Exactly how many lines in the entries contain "regions"? Give that number alone.

Records to use START

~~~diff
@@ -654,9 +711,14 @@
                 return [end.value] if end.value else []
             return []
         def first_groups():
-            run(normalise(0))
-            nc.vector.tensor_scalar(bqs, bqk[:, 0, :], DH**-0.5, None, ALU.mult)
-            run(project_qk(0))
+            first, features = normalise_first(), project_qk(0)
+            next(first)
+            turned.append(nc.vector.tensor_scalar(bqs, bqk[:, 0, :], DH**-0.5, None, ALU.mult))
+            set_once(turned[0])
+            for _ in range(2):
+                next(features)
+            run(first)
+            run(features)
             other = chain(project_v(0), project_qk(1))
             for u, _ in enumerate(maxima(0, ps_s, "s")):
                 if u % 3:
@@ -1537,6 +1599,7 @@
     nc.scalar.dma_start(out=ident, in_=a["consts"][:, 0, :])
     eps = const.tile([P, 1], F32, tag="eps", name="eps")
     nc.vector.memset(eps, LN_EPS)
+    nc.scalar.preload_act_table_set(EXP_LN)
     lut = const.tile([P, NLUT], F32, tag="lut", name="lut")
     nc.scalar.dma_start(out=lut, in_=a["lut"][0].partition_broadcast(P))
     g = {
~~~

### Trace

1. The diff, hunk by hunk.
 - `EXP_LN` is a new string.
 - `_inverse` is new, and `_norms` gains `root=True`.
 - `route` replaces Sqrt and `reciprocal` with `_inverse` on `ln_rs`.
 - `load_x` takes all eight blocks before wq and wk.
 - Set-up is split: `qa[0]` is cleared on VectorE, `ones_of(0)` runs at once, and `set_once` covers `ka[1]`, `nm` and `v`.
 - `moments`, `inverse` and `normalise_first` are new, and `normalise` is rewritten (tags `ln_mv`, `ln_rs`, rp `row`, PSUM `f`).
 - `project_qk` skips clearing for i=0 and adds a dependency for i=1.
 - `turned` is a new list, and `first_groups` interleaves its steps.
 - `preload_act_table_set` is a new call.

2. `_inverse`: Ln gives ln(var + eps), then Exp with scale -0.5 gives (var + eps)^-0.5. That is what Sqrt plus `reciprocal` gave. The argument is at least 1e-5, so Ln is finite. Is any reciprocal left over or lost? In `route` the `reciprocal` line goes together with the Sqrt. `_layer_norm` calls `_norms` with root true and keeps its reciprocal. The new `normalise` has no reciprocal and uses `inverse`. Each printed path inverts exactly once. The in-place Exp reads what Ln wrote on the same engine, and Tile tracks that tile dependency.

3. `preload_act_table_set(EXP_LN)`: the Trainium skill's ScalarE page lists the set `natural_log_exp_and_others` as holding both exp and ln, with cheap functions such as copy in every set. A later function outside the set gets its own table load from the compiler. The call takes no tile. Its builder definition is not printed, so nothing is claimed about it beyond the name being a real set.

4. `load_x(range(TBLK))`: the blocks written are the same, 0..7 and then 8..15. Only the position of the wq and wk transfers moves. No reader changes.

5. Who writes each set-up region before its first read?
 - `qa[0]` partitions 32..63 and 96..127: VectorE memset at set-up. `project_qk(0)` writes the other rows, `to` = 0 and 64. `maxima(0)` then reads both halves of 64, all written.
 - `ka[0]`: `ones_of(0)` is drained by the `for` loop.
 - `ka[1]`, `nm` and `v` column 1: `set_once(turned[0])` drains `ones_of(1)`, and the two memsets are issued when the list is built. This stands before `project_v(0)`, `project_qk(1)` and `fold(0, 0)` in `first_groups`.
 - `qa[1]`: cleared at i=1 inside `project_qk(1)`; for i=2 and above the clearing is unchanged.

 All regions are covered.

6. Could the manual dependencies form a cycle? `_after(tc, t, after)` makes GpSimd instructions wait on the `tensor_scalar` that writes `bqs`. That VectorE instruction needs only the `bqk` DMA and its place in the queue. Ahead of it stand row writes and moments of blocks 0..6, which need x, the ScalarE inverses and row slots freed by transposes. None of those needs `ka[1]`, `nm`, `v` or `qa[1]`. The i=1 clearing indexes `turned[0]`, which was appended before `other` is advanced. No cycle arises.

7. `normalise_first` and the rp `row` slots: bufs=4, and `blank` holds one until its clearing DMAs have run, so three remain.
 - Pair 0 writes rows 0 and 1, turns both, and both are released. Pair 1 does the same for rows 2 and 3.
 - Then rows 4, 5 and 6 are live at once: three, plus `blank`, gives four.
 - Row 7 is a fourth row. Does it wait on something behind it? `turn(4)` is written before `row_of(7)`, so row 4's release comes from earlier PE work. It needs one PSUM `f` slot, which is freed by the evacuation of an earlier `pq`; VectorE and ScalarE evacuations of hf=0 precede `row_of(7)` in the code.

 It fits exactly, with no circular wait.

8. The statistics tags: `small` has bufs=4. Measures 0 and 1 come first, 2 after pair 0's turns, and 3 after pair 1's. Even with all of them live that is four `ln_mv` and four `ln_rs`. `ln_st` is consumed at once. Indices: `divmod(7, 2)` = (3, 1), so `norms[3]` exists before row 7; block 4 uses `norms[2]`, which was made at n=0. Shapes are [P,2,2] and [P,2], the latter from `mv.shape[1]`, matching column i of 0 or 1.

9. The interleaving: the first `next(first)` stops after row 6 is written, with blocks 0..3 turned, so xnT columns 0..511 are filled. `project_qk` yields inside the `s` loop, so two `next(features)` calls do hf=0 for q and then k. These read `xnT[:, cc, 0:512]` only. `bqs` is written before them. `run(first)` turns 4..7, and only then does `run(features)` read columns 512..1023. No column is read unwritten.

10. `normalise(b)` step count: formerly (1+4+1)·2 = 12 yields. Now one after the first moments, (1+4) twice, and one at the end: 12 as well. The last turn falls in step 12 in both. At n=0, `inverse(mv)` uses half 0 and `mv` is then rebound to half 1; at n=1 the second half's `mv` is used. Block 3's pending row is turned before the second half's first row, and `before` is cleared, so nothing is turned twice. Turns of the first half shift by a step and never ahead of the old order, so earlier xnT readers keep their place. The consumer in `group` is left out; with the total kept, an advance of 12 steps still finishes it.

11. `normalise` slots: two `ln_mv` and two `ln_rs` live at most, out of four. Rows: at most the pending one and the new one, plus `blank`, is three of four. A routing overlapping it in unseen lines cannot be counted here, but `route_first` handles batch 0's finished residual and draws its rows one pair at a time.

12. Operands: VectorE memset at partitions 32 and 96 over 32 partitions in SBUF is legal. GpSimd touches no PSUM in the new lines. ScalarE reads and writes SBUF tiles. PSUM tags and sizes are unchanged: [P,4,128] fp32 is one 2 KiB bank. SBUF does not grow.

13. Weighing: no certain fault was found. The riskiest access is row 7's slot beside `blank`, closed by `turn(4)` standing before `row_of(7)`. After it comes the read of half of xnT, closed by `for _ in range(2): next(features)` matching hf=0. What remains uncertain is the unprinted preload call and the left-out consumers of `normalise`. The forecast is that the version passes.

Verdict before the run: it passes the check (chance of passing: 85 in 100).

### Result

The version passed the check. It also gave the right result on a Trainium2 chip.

Records to use END
Records to use START

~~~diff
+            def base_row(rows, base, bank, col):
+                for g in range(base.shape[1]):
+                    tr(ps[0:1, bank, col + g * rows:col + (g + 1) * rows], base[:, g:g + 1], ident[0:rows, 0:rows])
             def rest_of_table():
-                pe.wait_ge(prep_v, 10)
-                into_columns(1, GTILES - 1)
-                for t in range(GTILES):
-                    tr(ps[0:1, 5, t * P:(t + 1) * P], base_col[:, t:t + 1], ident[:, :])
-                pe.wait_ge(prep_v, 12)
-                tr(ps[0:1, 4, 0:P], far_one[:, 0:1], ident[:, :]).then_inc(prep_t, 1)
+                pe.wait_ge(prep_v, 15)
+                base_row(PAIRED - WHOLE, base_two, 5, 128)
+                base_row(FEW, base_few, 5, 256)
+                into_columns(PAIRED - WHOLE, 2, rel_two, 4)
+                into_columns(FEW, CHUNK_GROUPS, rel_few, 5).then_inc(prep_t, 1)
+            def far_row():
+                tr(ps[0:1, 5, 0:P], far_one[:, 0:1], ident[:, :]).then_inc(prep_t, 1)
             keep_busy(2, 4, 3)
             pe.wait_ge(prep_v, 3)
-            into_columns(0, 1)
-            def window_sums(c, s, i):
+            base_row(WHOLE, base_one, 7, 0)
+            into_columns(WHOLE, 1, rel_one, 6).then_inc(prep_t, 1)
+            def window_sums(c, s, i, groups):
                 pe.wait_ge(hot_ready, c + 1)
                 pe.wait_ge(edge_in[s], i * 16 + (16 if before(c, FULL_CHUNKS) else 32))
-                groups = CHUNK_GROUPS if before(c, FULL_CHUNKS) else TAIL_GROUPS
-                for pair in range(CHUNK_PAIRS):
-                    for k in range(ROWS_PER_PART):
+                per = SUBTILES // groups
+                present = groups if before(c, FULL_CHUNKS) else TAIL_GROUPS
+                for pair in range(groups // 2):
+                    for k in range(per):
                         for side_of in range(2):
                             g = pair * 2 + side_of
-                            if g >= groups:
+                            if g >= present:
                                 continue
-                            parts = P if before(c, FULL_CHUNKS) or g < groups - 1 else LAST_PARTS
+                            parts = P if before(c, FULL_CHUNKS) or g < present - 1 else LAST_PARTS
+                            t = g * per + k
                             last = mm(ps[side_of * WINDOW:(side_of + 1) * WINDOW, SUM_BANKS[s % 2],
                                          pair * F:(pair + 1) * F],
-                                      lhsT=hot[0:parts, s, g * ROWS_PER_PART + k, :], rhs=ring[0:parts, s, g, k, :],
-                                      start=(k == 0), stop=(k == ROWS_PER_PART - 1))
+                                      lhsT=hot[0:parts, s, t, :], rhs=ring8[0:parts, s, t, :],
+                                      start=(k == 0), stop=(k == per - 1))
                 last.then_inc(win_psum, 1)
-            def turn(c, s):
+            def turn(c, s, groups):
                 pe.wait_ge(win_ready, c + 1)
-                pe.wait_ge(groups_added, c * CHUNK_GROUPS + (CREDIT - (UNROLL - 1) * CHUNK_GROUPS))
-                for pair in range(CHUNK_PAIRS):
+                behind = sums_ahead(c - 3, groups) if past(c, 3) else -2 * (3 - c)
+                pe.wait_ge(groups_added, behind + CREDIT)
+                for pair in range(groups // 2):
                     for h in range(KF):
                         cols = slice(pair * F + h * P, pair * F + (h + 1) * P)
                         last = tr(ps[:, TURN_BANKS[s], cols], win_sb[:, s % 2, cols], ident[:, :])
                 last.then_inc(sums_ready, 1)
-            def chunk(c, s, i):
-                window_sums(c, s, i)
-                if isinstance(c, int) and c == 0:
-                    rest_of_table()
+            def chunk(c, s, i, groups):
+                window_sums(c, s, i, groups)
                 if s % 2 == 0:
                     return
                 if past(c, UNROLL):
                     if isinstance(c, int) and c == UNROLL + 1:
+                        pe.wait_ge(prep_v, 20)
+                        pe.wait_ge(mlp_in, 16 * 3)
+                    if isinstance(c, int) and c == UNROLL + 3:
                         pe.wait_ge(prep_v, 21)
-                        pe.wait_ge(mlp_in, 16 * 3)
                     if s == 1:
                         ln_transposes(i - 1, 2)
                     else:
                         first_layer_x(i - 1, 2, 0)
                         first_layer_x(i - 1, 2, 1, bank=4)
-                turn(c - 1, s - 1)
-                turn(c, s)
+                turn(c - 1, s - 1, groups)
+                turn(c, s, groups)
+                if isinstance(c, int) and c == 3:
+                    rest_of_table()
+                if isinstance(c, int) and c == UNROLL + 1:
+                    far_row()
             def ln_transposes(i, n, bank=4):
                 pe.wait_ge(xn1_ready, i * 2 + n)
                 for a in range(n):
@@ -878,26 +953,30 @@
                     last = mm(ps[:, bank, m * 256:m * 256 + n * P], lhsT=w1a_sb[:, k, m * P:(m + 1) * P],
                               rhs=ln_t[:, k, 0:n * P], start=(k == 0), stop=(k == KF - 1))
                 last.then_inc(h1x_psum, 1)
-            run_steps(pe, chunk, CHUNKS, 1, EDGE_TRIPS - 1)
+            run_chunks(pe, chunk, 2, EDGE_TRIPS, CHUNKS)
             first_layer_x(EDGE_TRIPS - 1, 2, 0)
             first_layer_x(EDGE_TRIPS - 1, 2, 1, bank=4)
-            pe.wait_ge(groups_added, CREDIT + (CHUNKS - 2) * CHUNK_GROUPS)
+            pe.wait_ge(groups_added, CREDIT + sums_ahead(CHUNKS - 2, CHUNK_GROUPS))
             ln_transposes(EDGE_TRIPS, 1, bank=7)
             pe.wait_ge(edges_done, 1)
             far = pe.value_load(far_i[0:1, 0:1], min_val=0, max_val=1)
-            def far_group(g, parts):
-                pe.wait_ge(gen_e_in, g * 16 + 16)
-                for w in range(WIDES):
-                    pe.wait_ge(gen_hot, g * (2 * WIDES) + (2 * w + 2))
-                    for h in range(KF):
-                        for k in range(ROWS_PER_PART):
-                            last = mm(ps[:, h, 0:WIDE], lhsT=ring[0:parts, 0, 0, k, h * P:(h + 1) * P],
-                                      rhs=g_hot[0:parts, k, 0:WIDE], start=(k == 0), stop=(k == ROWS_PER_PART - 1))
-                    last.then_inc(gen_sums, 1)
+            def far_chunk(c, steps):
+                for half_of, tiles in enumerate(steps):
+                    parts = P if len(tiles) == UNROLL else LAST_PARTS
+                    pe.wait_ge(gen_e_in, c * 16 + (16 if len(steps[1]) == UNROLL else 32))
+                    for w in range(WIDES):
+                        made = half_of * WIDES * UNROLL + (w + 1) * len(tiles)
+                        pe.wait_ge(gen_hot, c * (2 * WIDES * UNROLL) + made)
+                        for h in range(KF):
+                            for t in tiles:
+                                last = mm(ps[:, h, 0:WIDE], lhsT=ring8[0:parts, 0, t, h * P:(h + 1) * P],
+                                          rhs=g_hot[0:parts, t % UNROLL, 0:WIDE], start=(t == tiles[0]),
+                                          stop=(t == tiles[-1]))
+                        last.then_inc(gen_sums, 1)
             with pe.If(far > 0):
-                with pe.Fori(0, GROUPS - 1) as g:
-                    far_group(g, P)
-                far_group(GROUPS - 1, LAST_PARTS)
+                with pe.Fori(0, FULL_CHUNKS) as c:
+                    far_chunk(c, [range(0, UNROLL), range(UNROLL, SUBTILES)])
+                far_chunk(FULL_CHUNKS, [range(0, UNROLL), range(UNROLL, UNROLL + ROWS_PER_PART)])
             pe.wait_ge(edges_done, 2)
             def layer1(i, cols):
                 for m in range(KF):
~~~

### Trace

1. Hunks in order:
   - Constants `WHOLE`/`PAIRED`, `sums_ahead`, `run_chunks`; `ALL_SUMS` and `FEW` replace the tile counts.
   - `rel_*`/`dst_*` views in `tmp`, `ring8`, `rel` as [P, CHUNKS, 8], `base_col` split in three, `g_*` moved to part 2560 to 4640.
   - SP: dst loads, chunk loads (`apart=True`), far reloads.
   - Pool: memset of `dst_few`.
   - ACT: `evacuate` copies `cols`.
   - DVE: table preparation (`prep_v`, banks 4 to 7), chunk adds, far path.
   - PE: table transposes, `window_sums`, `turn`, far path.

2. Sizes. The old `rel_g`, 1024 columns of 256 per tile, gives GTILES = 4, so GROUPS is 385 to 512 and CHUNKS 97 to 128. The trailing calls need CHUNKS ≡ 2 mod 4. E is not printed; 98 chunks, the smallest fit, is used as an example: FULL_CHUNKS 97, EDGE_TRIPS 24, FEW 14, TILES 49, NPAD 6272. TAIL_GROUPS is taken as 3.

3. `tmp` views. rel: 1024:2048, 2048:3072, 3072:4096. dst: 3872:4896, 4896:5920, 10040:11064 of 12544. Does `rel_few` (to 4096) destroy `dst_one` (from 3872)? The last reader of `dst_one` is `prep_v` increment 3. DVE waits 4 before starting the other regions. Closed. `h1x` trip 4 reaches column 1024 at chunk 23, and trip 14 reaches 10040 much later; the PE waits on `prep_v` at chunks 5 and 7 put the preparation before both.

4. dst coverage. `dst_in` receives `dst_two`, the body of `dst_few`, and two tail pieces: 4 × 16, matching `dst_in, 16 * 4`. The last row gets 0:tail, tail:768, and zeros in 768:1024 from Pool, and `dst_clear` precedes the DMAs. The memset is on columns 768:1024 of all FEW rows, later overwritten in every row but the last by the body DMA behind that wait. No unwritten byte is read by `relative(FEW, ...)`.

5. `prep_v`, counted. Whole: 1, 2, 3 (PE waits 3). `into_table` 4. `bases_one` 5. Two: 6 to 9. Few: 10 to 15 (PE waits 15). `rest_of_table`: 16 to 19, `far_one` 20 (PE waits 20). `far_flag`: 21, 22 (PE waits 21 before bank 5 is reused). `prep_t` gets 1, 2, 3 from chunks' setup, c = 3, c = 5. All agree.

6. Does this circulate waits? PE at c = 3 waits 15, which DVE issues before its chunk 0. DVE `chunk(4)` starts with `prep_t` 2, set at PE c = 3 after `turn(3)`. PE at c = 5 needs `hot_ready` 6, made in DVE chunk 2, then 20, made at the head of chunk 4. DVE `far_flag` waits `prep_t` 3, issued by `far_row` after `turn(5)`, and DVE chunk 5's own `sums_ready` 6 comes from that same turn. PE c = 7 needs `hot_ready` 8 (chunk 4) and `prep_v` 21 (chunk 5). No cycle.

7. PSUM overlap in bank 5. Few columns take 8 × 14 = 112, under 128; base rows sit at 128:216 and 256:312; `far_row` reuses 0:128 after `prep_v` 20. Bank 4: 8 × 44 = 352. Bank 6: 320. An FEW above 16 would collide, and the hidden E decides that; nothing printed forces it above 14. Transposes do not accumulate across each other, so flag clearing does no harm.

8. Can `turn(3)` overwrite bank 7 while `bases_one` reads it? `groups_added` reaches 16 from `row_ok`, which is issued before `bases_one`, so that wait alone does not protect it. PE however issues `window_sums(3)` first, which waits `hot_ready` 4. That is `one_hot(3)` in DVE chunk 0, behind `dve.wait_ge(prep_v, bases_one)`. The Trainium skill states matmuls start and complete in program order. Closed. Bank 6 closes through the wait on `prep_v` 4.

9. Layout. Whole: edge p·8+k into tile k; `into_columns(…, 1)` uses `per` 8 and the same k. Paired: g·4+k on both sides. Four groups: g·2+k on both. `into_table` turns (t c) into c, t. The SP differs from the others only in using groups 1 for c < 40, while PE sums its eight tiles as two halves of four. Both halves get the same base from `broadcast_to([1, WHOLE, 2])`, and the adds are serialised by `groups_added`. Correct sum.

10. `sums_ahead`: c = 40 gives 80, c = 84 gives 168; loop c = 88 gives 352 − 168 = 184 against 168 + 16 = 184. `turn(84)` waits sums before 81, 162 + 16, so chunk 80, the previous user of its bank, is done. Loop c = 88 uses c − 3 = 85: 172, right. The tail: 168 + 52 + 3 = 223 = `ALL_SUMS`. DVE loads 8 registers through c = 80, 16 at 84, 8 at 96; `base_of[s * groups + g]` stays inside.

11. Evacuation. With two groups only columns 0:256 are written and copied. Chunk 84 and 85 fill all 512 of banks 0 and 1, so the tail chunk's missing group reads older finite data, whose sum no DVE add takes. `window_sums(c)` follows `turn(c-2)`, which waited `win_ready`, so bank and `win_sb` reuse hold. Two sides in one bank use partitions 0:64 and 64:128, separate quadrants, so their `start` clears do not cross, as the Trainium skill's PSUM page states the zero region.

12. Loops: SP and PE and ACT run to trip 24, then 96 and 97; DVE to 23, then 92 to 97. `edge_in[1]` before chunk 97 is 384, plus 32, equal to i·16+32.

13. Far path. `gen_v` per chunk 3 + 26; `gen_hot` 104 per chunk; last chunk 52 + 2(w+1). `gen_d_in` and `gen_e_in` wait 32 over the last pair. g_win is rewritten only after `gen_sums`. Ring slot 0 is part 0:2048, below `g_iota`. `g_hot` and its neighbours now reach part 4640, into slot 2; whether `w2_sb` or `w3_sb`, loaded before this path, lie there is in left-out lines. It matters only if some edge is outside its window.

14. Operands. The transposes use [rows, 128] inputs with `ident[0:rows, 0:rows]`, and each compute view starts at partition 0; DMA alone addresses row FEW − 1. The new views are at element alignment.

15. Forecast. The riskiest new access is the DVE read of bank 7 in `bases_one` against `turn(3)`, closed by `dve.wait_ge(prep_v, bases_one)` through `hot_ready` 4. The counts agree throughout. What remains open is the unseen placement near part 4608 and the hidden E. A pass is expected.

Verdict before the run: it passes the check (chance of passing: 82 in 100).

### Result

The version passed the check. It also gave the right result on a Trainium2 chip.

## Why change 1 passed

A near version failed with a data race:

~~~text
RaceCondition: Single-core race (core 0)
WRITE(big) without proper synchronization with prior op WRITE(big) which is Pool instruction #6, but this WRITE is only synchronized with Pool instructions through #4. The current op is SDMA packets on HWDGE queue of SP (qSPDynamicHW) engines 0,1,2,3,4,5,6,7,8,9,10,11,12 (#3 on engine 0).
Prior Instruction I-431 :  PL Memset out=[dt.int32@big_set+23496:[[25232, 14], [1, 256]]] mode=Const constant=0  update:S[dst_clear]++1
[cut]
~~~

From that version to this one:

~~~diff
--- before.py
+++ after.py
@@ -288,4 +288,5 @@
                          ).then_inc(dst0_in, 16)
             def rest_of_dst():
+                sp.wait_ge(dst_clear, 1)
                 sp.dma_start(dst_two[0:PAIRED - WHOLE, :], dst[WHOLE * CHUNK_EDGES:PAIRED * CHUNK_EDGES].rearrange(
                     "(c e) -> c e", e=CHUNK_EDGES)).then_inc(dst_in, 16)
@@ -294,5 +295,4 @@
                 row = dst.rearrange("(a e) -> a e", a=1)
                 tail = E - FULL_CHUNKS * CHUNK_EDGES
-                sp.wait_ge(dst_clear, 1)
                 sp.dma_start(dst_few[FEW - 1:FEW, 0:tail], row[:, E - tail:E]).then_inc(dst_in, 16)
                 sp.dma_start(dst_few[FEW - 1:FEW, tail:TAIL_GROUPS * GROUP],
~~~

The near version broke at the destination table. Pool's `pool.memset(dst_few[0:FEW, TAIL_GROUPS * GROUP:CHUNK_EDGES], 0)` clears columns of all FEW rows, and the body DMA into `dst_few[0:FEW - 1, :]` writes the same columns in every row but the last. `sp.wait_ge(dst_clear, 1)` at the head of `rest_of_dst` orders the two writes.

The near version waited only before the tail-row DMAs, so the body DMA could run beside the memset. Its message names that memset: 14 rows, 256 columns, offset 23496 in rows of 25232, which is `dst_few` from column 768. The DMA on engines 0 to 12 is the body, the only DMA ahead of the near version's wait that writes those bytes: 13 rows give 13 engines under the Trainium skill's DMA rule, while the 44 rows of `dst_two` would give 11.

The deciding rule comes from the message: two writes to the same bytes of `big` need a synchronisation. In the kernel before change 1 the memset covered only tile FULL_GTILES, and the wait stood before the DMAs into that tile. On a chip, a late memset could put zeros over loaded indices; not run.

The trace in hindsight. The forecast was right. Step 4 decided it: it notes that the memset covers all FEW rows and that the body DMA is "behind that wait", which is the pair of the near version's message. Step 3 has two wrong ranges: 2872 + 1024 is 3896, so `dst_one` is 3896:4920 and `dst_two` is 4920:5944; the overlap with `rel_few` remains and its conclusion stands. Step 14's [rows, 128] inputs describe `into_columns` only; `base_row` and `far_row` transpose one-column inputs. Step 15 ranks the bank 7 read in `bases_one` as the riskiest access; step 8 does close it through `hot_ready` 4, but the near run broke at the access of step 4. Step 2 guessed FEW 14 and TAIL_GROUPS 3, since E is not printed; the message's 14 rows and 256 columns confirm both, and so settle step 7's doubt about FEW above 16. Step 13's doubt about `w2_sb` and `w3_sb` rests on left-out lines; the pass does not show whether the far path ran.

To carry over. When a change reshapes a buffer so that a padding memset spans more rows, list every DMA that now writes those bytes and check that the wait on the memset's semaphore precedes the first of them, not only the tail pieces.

Records to use END

** Output **
2